A few pages later, Zhuangzi has Confucius give this following wonderful summary
Confucius said: “Under heaven there are two great principles: one is destiny the other is duty. The love of a son for his parents is destiny and cannot be taken away from his heart. For a subject to serve his ruler is duty; there is no escaping this duty anywhere between heaven and earth. These are called two great principles. Therefore, a son finds contentment in serving his parents in all circumstances: this is the perfection of filial piety. A subject finds contentment in serving his ruler in all circumstances: this is the perfection of duty.
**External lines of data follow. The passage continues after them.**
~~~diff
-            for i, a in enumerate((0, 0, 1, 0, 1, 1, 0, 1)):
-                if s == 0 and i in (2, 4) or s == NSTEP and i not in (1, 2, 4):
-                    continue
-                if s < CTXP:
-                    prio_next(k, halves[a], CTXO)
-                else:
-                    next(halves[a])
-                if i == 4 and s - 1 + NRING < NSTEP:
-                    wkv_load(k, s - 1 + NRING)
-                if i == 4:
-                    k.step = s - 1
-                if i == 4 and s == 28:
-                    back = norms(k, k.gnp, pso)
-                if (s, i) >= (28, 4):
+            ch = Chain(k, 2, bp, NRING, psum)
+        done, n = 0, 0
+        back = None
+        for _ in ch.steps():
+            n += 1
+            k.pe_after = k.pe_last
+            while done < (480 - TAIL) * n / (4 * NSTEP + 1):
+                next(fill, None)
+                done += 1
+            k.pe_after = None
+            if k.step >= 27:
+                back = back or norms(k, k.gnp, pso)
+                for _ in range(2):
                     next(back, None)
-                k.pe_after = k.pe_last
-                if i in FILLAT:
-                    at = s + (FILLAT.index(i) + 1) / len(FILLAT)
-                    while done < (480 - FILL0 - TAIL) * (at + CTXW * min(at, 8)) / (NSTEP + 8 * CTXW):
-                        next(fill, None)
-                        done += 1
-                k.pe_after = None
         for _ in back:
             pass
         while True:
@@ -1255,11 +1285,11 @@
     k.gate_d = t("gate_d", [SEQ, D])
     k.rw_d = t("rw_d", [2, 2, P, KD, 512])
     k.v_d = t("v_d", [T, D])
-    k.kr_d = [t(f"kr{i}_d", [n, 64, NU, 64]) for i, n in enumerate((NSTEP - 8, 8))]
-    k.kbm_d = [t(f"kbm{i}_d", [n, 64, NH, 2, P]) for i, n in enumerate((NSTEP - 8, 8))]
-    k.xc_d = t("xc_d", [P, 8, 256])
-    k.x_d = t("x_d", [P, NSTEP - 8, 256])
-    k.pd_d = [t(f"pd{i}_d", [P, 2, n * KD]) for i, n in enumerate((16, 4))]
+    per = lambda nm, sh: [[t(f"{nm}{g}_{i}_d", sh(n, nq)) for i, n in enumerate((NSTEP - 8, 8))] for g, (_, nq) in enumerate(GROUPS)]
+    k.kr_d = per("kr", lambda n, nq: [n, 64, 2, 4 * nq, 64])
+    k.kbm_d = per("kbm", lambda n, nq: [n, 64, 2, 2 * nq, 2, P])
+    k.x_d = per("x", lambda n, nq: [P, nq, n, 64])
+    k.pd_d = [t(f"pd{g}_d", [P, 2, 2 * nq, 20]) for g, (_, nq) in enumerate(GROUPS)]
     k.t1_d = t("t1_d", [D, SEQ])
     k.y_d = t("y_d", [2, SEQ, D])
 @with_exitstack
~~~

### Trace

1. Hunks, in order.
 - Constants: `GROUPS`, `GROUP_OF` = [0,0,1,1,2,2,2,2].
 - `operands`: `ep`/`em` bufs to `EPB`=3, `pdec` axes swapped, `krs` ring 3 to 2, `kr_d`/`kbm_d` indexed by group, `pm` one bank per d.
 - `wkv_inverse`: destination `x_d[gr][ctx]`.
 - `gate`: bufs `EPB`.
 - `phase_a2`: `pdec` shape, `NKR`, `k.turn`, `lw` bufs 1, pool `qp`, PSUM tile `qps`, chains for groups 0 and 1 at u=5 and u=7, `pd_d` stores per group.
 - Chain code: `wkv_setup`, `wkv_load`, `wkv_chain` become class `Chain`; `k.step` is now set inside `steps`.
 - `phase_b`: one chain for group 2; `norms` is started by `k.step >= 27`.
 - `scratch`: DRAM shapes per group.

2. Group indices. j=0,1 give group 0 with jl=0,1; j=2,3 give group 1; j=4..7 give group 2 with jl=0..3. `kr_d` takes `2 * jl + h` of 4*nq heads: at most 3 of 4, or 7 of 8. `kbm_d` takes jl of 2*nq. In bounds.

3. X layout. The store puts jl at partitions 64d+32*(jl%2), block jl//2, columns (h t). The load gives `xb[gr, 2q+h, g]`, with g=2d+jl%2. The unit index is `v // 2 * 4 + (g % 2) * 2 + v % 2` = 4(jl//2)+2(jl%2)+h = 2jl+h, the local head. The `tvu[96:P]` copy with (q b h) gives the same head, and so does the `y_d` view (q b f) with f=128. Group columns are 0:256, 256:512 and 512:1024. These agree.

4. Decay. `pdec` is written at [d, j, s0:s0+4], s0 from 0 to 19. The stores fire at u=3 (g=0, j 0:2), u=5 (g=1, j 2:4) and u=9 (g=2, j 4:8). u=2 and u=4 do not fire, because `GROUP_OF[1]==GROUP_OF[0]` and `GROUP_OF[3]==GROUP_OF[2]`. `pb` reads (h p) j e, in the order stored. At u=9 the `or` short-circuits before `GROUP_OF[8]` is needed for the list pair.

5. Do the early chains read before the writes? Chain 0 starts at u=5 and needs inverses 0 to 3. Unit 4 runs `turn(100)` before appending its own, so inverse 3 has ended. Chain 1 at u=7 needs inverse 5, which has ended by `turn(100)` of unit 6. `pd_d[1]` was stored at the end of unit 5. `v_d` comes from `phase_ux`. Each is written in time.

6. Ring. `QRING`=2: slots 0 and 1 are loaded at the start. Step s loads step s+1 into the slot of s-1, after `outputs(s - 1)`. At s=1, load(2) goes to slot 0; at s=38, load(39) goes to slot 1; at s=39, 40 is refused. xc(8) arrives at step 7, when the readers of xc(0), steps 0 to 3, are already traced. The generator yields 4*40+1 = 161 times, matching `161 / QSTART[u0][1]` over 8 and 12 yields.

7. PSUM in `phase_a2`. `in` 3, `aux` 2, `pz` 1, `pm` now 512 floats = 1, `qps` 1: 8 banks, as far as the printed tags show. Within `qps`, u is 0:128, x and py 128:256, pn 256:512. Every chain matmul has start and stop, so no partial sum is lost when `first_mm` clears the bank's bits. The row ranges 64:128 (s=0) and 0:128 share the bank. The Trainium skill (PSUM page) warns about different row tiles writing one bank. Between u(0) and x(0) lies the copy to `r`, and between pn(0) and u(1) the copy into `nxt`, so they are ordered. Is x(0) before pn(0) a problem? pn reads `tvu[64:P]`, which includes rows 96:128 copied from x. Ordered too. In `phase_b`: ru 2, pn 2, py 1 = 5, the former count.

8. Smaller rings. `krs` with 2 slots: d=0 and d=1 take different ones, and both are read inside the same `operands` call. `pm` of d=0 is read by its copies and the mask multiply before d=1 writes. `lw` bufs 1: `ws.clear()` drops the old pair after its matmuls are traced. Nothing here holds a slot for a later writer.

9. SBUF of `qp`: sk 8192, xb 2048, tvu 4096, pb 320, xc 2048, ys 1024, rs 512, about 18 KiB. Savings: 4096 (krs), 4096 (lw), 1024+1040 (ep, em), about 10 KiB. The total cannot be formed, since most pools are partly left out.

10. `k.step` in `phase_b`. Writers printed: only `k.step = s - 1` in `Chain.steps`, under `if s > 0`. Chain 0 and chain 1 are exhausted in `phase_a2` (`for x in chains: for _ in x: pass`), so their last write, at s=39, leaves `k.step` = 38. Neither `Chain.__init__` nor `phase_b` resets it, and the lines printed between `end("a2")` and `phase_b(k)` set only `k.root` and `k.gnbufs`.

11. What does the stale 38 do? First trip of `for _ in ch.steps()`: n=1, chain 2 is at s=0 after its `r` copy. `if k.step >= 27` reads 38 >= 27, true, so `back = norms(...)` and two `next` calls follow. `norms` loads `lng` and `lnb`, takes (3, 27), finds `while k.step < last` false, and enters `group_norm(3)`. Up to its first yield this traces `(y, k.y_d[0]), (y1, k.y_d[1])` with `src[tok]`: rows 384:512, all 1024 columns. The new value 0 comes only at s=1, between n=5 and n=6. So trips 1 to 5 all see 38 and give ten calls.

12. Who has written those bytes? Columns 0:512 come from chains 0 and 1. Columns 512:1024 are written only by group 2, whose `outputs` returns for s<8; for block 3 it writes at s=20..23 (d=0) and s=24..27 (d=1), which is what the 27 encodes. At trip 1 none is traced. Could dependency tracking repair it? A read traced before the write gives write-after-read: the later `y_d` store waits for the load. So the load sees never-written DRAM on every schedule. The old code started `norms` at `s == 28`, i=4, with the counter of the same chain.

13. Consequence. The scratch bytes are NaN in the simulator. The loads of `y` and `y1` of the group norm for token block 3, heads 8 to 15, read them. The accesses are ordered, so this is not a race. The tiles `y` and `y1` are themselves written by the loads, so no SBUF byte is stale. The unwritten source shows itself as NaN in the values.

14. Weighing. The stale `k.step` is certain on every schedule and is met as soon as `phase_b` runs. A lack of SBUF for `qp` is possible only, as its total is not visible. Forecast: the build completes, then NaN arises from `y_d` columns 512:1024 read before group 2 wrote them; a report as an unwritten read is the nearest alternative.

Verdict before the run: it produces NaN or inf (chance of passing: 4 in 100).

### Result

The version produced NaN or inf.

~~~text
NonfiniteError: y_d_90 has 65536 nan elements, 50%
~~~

But to serve one’s own soul so that grief and joy are not overwhelming, to outwardly handle what life throws at you as inevitable and not to be worried by this, this is the perfection of virtue. One who is a subject, or a son, has to do what he has to do. Caught up in the affairs of state, he forgets his own life. He has no time to love life or fear death. Therefore, dear friend, go on your mission!”